Quick Chilli con Carne
with cheesy topping and fluffy rice
Despite its Spanish name, Chilli con Carne (simply meaning chilli with meat) actually originates from the US state of Texas. It's here that the cuisine known as Tex-Mex first came to be, which explains the Mexican influences in this dish.
Tags:
Quick
•Family Friendly
Allergens:
Milk
Total Time25 minutes
Cooking Time20 minutes
DifficultyEasy
Ingredients
Serving amount
150 grams
Rice
1 sachet(s)
Ground Cumin
250 grams
Beef Mince
1 unit(s)
Bell Pepper
1 pack(s)
Red Kidney Beans
2 sachet(s)
Mexican Style Spice Mix
1 pack(s)
Chopped Tomato with Onion & Garlic
1 sachet(s)
Beef Stock
50 grams
Grated Cheese
(Contains Milk)
1 sachet(s)
Dried Chilli Flakes
Not included in your delivery
to taste
Water
to taste
Salt
to taste
Pepper
to taste
Oil
Nutrition Values
Energy (kcal)951 kcal
Energy (kJ)3977 kJ
Fat31.7 g
of which saturates15.1 g
Carbohydrate104.9 g
of which sugars17.7 g
Dietary Fiber14.4 g
Protein54.1 g
Cholesterol0 mg
Salt3.95 g
Due to the different suppliers we purchase our products from, nutritional facts per meal can vary from the website to what is received in the delivered box, depending on your region.

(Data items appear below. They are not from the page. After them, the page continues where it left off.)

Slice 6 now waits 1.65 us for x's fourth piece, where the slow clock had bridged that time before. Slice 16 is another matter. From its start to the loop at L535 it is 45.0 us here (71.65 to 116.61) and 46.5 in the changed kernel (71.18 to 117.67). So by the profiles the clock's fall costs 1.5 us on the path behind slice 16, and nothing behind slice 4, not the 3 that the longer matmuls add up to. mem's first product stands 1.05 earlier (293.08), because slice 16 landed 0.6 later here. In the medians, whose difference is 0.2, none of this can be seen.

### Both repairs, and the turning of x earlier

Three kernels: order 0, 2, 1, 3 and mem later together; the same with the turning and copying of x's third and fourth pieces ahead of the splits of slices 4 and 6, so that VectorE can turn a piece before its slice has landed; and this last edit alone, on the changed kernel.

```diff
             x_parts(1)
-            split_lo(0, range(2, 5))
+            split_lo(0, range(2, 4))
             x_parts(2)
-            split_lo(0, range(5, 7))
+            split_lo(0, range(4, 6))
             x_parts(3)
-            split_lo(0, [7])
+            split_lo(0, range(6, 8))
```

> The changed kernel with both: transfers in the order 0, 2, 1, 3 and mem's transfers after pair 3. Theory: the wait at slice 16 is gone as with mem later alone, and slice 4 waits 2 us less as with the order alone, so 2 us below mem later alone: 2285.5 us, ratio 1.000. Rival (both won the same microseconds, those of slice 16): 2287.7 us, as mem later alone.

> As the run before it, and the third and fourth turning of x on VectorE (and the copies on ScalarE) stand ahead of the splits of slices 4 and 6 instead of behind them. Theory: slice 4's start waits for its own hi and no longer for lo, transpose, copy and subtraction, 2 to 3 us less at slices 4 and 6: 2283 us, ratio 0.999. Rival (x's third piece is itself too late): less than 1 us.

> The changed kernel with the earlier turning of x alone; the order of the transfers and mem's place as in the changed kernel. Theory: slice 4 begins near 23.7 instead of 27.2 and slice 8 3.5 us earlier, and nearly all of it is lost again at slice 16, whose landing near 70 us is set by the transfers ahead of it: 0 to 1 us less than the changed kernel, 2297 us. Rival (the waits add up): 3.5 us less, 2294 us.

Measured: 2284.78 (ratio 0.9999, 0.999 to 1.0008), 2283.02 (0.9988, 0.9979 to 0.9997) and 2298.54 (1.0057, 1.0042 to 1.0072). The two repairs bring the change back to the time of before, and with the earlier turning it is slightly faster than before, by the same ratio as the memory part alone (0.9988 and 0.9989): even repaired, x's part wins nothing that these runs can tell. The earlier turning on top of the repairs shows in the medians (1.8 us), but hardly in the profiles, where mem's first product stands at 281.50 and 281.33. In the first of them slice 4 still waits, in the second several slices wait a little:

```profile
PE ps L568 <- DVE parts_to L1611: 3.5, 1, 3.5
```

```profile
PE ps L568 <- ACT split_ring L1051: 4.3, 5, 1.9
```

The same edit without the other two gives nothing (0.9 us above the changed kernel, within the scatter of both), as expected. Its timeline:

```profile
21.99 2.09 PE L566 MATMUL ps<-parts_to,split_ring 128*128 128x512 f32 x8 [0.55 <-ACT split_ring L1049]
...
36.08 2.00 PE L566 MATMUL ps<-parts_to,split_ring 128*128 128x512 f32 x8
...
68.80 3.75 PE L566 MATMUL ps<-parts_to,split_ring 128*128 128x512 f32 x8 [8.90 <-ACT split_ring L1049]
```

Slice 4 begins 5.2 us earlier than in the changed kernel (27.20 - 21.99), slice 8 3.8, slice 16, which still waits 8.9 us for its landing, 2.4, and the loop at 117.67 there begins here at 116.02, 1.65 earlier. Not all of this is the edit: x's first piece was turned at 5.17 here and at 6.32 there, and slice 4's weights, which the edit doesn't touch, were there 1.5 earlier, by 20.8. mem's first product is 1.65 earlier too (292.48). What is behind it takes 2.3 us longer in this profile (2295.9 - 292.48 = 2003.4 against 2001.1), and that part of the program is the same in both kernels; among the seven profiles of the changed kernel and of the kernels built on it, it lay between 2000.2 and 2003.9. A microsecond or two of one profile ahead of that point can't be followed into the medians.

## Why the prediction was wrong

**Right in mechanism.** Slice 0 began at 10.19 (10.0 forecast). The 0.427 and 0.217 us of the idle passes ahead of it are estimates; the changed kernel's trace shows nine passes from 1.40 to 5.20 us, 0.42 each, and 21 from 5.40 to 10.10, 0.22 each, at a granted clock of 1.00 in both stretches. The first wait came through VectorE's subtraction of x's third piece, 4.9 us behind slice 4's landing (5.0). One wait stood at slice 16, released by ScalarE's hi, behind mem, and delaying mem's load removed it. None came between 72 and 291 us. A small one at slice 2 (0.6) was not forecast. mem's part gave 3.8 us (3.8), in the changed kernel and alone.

Nutrition for uncooked ingredients based on 2 person recipe, excludes Pantry Items.
Utensils
•Sieve
•Pot with Lid
Instructions

1
- Pour 300ml cold salted water (double for 4p) into a medium pot with a tight-fitting lid.

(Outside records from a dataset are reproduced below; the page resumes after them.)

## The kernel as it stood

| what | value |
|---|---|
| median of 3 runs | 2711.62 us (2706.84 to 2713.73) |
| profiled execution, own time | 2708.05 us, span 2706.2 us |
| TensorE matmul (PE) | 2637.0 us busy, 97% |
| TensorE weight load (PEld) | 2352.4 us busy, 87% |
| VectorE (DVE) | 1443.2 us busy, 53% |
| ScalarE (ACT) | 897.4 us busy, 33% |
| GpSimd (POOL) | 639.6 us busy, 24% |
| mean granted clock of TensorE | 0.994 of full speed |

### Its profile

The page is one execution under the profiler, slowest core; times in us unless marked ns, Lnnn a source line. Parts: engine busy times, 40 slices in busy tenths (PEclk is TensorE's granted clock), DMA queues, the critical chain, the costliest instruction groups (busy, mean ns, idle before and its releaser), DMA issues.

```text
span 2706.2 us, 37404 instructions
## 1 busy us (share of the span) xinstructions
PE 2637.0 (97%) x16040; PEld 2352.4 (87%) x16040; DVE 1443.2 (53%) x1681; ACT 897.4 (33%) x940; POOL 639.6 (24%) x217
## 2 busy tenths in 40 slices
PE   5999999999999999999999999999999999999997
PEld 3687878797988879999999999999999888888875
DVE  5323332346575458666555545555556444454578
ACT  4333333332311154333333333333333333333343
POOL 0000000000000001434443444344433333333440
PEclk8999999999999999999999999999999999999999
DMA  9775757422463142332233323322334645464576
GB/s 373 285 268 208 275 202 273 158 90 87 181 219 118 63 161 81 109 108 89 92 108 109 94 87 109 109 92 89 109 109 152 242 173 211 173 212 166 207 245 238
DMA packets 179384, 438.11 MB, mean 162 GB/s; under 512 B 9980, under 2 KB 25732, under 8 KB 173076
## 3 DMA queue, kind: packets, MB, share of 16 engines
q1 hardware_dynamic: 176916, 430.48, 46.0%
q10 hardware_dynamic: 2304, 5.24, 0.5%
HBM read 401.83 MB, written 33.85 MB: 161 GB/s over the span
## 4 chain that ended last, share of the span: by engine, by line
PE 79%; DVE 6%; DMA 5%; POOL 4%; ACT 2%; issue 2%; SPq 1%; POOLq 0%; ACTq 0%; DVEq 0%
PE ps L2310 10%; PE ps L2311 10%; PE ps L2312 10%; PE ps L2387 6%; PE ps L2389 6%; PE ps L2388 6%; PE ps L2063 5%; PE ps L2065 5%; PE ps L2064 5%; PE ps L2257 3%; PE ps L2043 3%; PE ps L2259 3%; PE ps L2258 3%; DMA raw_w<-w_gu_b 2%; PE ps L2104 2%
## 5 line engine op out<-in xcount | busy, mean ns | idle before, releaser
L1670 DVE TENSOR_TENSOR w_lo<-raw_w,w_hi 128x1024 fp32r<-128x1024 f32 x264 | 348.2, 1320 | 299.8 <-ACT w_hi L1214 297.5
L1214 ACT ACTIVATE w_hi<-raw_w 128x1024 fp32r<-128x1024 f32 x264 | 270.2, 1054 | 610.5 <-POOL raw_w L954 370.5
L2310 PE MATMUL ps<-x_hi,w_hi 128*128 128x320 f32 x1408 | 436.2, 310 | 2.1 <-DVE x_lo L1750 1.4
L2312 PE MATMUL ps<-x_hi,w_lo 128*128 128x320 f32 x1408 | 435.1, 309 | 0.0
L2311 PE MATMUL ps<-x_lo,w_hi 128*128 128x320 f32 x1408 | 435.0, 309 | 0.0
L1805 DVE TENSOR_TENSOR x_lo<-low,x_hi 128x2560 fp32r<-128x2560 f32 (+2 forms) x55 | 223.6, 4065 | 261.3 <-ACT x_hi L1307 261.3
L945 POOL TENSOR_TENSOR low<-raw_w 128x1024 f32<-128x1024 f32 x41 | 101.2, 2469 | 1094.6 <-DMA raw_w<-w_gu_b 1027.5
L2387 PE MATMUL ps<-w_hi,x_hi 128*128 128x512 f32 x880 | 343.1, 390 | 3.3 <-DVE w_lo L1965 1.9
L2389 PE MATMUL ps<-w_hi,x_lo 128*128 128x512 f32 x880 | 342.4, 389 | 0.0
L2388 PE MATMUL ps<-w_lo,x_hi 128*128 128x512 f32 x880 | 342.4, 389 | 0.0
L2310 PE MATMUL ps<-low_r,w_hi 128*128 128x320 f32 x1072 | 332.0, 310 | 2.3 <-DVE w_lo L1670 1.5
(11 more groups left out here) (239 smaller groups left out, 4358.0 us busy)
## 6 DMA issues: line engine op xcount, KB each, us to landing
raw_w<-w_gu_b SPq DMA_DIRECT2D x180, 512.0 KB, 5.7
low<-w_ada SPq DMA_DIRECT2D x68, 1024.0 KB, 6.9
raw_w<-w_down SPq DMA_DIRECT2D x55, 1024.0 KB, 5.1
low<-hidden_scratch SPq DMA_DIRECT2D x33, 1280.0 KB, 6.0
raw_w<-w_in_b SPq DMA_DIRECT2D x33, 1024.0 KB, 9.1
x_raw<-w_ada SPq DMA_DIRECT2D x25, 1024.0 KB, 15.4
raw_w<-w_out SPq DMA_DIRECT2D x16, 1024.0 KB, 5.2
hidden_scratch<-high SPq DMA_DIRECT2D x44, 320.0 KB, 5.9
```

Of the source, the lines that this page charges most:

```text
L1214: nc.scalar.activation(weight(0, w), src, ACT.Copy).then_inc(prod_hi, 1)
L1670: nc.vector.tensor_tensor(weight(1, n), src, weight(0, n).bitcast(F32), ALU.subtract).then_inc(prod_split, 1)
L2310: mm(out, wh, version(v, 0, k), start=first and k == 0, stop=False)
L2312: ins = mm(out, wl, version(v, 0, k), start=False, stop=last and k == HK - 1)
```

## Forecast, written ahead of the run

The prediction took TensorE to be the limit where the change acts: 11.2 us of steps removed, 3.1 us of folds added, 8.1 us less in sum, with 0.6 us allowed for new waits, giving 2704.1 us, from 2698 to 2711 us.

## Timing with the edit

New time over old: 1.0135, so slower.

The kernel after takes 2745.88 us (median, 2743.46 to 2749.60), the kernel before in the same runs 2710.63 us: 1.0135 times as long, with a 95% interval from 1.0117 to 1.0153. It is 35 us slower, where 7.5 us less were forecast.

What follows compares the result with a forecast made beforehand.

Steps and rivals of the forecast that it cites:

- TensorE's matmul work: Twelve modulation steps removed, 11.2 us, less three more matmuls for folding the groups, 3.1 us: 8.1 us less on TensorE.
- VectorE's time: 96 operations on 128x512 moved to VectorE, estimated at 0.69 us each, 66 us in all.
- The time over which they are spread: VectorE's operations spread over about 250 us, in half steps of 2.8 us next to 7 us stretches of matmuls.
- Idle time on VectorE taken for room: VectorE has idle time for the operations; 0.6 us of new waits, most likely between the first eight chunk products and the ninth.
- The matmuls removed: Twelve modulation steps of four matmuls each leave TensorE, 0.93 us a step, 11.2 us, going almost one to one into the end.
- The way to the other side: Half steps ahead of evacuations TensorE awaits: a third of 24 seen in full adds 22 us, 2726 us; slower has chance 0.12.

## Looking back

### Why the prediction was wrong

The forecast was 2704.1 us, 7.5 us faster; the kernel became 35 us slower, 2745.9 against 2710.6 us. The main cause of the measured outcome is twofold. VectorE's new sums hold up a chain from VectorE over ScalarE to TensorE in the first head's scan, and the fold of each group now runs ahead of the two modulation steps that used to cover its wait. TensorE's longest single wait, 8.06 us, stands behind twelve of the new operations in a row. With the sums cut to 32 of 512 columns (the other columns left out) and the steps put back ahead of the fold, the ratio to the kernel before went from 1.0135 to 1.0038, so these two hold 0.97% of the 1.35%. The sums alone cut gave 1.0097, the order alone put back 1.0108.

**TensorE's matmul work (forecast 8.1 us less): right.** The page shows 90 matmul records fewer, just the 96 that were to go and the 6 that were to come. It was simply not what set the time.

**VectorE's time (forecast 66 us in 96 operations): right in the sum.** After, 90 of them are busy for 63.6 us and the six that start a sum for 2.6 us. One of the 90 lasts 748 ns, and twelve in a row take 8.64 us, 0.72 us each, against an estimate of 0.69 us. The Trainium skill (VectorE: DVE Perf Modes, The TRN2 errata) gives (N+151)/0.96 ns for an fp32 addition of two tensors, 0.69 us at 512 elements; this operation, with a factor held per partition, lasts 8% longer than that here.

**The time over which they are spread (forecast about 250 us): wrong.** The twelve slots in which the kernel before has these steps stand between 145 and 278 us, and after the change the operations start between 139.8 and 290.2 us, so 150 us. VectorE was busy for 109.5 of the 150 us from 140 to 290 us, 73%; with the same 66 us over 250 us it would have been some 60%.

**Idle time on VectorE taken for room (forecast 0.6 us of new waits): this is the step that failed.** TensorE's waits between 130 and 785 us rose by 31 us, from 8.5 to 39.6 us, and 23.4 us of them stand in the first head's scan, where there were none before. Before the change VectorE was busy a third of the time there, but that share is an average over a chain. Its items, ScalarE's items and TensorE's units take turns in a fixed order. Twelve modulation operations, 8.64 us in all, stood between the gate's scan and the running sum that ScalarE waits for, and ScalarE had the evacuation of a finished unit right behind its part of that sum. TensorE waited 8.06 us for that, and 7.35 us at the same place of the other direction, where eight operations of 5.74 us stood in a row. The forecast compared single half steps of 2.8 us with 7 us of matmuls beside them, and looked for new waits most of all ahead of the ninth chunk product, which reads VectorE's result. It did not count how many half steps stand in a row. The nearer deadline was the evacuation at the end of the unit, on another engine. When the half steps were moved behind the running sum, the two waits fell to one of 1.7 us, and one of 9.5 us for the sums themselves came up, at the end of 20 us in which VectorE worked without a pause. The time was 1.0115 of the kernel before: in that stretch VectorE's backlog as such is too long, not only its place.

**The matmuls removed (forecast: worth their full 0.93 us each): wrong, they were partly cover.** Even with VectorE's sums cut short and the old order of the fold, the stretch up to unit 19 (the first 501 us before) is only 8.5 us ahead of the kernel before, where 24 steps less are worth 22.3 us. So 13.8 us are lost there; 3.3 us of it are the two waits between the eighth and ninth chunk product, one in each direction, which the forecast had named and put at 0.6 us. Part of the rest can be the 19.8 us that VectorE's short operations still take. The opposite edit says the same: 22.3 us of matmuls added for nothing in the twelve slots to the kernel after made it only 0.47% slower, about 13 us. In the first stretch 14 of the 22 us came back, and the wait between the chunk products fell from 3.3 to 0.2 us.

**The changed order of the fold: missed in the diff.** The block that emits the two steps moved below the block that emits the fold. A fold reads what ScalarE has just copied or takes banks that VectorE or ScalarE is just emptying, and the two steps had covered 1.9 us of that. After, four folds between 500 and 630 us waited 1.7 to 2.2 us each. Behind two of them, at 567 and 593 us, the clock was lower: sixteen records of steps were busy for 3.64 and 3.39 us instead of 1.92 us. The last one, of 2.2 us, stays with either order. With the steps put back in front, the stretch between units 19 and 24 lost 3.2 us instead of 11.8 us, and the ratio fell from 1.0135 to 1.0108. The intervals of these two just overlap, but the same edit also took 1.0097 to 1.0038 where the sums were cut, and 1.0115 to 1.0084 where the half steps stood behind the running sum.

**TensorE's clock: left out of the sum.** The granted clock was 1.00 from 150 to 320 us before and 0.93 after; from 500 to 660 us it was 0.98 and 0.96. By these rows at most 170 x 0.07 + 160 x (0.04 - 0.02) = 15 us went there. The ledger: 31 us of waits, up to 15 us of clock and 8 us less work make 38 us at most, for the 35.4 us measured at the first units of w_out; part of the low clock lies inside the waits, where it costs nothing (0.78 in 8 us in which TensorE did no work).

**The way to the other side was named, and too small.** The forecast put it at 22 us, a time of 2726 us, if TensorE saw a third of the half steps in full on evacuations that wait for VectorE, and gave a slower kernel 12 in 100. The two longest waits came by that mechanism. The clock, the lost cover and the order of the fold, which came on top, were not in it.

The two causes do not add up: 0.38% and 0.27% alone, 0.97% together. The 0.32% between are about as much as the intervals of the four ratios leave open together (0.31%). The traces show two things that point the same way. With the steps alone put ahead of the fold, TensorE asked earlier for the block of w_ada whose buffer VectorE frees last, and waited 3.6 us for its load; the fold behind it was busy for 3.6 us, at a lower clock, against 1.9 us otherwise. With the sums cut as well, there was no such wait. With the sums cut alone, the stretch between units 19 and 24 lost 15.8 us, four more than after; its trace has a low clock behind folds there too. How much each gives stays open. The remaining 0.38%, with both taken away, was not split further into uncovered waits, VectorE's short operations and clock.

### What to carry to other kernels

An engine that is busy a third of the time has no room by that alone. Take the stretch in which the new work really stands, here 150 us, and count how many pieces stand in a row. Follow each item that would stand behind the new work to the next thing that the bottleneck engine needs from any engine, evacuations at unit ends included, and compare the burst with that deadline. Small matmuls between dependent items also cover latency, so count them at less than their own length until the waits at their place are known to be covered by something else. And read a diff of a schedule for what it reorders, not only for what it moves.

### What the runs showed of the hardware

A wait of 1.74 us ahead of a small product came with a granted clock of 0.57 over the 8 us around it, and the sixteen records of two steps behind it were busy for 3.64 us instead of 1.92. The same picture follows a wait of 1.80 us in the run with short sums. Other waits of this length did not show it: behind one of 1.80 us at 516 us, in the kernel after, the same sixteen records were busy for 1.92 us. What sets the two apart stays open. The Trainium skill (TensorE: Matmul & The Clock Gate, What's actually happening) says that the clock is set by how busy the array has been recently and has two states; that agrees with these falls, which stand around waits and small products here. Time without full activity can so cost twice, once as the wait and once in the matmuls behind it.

- Stir in the rice and cumin then bring to the boil.
- Once boiling, lower the heat to medium and cover with the lid.
- Cook for 10 mins, then remove the pot from the heat.
- Keep covered for another 10 mins or until ready to serve (the rice will continue to cook in its own steam).

2
- Halve the pepper and discard the core and seeds. Slice into thin strips.

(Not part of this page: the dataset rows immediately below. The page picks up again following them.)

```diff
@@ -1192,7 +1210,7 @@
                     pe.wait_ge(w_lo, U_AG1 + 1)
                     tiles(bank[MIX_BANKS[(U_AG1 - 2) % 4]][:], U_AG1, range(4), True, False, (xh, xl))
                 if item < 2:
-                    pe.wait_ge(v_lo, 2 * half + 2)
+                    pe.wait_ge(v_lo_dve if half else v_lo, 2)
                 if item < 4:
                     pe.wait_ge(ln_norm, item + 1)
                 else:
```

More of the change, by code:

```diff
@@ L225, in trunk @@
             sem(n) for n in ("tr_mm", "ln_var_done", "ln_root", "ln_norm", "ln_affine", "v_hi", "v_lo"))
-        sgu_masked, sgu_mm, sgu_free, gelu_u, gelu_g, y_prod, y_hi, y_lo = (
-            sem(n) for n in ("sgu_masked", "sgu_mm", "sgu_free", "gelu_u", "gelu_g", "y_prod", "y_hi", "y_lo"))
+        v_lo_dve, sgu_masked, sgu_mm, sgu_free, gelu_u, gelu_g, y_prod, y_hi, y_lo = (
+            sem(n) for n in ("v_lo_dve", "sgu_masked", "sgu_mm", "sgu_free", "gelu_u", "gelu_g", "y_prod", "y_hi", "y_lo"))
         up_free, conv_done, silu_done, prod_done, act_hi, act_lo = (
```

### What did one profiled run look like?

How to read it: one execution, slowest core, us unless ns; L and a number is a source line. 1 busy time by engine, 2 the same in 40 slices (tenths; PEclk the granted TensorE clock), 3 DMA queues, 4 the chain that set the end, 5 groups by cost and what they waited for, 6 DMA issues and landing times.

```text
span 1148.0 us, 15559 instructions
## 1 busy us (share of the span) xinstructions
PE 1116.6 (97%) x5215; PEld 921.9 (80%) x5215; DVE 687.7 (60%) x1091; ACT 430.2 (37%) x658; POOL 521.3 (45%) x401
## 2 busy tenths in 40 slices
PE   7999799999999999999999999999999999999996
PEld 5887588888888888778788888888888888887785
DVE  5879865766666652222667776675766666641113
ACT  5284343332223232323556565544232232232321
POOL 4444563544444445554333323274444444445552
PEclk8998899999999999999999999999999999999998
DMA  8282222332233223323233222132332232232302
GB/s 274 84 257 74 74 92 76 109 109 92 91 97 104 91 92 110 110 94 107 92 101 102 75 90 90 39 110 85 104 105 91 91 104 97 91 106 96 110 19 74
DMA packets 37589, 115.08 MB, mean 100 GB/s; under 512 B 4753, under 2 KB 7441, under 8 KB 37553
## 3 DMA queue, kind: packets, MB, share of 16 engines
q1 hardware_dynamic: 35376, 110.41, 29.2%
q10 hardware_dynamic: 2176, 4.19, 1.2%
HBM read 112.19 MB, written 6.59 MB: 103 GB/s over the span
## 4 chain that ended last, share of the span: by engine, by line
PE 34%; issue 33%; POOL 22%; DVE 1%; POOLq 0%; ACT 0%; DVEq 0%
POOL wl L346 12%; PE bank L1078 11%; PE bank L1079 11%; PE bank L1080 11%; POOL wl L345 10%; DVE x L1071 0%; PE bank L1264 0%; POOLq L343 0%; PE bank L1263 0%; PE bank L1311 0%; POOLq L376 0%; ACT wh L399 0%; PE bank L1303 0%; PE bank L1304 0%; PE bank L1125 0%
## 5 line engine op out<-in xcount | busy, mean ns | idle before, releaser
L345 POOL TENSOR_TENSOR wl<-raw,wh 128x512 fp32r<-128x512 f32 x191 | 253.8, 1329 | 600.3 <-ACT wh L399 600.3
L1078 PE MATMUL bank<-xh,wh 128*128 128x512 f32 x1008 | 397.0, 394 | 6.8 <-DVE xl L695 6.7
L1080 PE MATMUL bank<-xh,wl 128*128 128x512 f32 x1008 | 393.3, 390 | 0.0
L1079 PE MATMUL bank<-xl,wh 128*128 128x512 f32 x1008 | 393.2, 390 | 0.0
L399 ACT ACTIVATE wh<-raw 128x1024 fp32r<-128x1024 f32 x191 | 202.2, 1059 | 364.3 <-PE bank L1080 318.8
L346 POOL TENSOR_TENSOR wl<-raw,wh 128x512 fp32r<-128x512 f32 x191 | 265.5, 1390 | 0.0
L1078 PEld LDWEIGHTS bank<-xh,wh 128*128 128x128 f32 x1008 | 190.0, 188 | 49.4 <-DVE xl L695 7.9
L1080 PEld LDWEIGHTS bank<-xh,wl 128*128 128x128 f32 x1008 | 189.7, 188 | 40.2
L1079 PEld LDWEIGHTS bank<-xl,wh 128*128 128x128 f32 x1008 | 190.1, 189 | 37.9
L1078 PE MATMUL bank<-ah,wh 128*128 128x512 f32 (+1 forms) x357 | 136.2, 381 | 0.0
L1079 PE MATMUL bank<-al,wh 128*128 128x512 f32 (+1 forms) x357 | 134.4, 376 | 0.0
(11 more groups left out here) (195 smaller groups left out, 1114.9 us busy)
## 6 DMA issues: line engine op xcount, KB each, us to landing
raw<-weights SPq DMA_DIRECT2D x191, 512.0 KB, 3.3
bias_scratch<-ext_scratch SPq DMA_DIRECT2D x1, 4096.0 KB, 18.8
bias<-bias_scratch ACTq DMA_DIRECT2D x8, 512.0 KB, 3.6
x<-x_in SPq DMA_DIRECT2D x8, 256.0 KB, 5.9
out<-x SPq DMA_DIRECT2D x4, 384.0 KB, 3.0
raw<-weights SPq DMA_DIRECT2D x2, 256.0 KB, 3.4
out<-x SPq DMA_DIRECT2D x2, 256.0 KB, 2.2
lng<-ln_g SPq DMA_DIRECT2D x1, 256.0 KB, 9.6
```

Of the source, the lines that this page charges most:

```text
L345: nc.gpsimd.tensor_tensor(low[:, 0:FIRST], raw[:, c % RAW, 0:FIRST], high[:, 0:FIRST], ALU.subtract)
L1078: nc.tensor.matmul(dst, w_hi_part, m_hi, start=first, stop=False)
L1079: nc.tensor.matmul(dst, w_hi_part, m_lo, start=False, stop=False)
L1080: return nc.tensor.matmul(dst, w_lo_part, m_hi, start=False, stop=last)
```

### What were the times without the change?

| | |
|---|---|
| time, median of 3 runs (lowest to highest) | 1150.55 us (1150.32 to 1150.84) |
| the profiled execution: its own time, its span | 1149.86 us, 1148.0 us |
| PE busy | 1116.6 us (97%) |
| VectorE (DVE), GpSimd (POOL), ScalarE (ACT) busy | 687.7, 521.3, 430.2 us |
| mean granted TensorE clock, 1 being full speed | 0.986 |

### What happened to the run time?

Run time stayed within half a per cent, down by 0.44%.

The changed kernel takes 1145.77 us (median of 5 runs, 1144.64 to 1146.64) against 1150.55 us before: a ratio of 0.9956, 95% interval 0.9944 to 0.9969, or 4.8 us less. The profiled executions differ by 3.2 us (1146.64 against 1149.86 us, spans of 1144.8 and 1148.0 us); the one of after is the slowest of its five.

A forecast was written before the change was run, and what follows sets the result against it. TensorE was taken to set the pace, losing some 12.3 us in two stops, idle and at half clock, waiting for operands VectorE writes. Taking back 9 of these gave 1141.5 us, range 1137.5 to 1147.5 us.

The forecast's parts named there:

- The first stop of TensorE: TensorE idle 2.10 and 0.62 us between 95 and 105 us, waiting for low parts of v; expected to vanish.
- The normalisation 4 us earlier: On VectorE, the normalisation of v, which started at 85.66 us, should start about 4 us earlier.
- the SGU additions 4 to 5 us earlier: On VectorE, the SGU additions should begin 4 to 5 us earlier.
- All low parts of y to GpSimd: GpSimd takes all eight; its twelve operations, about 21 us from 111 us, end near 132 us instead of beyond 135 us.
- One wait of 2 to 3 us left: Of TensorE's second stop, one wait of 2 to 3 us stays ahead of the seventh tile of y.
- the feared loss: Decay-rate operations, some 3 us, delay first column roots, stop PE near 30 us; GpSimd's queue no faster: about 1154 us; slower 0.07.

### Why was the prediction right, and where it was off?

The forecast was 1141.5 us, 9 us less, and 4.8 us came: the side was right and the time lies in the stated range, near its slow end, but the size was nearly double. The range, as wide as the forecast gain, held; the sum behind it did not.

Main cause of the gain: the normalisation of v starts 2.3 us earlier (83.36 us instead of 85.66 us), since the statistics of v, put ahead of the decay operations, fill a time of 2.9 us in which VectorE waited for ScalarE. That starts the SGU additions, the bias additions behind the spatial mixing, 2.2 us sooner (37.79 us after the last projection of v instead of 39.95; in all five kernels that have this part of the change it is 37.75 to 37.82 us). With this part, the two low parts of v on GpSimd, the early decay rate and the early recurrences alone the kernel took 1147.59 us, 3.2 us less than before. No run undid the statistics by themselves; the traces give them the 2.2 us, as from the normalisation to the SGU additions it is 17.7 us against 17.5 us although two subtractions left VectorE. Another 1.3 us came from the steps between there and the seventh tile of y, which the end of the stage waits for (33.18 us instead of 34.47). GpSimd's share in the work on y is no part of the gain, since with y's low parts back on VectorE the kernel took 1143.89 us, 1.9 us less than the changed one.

- Drain and rinse the kidney beans in a sieve.
- Place a pan over medium-high heat (without oil).
- Once hot, fry the beef mince until browned, 5-6 mins. Use a spoon to break it up as it cooks. IMPORTANT: Wash hands and equipment after handling raw mince. Season with salt and pepper.

3
- Add the bell pepper to the pan (with a drizzle of oil if necessary).
- Cook, stirring, until slightly softened, 2 mins.
- Stir in the Mexican spice mix, chopped tomatoes and kidney beans.
- Add the beef stock powder and 75ml water (double for 4p). Bring to the boil.
- Lower heat to medium and simmer until the sauce is nice and thick, 8-10 mins. Stir occasionally to prevent sticking. IMPORTANT: Mince is cooked when no longer pink in the middle.

4
- Once cooked, season to taste with salt and pepper. Loosen the sauce with a splash of water if necessary.
- Stir in as many dried chilli flakes as you like (use less if you don't like spice).
- Fluff up the cumin rice and share between bowls.
- Serve the chilli con carne on top of the rice and finish with a sprinkling of cheese.